Aagaa, Ethiopia
“In my home country of Ethiopia around 45% of the population is living in poverty. Poverty has multiple dimensions of different social, economic, cultural, and environmental factors. Life as a child in Ethiopia has problems including exploitation, abuse, and neglect. I was a college instructor who began to speak out about what I was witnessing around me.
I was imprisoned five times for being an ethnic Oromo by Ethiopian security, without any court warrants between 2000 and 2015. They beat you, insult and demean you for being who you are. They forced me to sign documents that criminalized myself as a sort of terrorist. They have no respect for who you are as a fellow human being, denying me of my basic rights to food and drink. I was imprisoned in a tiny room which was extremely cold and filthy. I was detained and cruelly treated with insults and beatings. I only went to court once, where the charges were completely different to what they had arrested me for. I was interrogated about the Oromo Liberations Front. They target you and your family as collaborators against the regime.

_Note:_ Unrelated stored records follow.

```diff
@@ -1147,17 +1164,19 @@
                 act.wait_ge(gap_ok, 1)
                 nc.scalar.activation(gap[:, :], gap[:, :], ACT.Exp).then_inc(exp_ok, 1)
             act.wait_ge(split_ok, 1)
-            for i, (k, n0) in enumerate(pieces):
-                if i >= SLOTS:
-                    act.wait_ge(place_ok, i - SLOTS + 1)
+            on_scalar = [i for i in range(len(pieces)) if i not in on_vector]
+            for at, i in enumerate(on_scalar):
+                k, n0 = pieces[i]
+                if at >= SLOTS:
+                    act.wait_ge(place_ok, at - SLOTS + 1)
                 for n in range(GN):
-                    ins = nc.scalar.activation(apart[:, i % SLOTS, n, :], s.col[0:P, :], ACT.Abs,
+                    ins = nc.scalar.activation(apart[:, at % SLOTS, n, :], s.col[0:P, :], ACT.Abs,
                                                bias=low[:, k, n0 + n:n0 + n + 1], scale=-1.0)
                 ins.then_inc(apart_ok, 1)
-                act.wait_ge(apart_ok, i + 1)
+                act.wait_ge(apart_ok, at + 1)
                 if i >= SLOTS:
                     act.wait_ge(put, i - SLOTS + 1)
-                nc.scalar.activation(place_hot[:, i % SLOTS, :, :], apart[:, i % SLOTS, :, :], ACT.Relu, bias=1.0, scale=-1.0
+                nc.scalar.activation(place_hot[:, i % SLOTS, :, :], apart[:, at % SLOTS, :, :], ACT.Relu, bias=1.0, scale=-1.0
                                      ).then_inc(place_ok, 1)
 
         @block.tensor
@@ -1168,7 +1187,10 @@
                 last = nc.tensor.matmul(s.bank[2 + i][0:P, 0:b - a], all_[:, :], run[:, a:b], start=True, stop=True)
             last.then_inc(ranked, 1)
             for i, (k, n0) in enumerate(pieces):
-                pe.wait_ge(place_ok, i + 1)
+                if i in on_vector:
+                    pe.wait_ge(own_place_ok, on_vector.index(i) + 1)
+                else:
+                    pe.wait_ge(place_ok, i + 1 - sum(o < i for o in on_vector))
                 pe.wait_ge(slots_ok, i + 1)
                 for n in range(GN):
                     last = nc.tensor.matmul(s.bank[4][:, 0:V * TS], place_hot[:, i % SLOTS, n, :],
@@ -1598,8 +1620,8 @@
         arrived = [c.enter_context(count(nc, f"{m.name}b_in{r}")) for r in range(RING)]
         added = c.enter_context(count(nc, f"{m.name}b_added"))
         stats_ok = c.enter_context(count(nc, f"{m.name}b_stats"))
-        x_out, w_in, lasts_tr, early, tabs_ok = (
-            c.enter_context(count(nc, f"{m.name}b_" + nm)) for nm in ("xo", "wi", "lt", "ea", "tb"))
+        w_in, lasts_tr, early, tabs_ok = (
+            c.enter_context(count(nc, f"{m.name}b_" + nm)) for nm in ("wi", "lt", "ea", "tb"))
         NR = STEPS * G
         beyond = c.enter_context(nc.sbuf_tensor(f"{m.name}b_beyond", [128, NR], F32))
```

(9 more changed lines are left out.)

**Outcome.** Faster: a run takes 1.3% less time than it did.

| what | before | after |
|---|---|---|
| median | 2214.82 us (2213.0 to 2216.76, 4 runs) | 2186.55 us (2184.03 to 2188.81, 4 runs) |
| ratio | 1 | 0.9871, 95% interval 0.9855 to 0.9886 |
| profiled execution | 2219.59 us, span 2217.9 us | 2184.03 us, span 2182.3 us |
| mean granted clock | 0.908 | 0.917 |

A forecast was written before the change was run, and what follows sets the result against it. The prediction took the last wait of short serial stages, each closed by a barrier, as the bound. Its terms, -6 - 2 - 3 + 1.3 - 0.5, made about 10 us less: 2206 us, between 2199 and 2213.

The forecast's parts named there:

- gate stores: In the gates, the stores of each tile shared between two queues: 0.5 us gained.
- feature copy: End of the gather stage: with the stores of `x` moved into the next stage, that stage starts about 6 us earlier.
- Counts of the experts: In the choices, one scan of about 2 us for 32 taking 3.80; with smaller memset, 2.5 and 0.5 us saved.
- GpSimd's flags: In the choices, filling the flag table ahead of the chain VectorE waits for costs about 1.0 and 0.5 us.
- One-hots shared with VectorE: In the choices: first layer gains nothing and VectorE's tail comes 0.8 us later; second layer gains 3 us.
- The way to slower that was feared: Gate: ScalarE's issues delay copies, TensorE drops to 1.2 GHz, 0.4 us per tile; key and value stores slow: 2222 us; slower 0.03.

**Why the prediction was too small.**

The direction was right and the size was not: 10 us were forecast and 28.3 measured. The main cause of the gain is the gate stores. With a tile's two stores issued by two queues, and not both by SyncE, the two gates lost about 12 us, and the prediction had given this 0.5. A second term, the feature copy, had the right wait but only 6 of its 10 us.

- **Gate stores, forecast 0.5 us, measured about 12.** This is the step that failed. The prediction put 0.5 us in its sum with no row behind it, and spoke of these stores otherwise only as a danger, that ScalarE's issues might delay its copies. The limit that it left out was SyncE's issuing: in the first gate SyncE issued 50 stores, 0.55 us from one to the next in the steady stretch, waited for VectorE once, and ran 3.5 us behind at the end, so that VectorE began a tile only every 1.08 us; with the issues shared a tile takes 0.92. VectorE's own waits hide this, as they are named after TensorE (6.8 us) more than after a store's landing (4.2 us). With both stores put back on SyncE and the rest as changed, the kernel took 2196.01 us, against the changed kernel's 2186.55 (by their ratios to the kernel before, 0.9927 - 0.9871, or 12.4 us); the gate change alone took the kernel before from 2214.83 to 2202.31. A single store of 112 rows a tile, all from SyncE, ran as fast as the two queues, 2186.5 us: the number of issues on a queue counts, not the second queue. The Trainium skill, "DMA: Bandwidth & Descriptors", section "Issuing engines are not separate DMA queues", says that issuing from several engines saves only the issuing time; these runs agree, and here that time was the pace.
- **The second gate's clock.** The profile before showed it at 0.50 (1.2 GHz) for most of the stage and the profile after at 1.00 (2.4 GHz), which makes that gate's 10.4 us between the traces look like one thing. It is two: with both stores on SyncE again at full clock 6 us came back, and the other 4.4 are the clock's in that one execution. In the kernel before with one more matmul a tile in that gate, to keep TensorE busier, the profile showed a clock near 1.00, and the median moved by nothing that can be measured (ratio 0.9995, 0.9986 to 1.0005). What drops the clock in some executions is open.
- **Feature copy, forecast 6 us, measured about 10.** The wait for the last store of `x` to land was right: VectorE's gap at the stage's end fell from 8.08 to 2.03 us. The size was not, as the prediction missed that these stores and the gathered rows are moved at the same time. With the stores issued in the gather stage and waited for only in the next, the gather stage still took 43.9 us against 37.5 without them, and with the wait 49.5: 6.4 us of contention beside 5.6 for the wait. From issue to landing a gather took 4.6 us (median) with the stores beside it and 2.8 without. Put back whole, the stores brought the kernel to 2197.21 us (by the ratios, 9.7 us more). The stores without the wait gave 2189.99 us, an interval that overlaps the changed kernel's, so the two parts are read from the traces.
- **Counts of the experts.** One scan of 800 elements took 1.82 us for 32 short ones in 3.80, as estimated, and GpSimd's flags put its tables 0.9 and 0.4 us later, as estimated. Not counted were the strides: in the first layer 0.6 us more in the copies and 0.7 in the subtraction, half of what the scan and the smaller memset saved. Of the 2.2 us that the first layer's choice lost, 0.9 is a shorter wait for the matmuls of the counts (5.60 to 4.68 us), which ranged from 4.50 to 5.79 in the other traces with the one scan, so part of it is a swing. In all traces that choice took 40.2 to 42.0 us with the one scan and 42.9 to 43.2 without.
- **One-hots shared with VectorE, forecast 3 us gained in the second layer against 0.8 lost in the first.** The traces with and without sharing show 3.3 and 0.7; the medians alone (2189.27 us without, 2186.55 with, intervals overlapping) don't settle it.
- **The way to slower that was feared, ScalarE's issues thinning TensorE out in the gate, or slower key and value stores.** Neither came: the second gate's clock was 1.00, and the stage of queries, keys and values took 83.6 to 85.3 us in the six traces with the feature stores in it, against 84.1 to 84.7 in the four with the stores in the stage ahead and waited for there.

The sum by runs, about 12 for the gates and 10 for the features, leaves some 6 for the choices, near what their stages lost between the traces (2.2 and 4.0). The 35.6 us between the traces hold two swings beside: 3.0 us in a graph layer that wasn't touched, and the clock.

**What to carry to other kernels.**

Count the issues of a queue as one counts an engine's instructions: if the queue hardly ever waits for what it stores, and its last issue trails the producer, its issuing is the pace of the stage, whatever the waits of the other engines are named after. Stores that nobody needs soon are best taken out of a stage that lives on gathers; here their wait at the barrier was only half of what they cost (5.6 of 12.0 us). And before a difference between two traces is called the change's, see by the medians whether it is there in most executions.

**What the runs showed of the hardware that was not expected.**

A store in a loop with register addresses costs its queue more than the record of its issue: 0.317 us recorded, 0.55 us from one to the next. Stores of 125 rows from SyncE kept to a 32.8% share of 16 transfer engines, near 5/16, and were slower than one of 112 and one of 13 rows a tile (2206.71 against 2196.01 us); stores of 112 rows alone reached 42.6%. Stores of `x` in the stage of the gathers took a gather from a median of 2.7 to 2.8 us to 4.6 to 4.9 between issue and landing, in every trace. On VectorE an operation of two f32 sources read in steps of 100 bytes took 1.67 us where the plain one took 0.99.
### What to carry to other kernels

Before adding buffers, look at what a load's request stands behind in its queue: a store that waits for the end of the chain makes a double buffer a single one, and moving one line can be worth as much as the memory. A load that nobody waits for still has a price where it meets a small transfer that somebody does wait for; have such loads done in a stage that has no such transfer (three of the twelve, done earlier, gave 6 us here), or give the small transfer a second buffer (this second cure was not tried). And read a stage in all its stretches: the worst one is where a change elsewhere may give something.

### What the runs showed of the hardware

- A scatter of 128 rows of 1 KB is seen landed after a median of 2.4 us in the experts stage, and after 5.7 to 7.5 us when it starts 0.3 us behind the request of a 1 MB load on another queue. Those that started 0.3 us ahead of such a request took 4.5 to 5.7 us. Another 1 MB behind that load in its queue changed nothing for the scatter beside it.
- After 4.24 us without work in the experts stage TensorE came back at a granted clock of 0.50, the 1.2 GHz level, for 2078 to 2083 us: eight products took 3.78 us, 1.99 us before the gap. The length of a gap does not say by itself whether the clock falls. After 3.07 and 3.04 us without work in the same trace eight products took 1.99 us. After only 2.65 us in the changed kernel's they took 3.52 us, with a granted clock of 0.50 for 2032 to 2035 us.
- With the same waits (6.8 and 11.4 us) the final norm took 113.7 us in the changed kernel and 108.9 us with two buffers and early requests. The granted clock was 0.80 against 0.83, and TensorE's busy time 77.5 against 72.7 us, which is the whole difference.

The projected photograph shows an Oromo demonstration that I help organize in Washington, DC, in 2016. We protested about the injustices that ethnic Oromos experience under the Ethiopian empire. It is both sickening and painful to experience. We are a peaceful people suffering exile because of the violent system built on false narratives and enforced by the barrel of the gun. We want to live by our own cultural peaceful Gada system and be a beacon of world democracy. The protest is a symbolic harmony between the exiled and the Oromo peaceful protesters in Oromia.”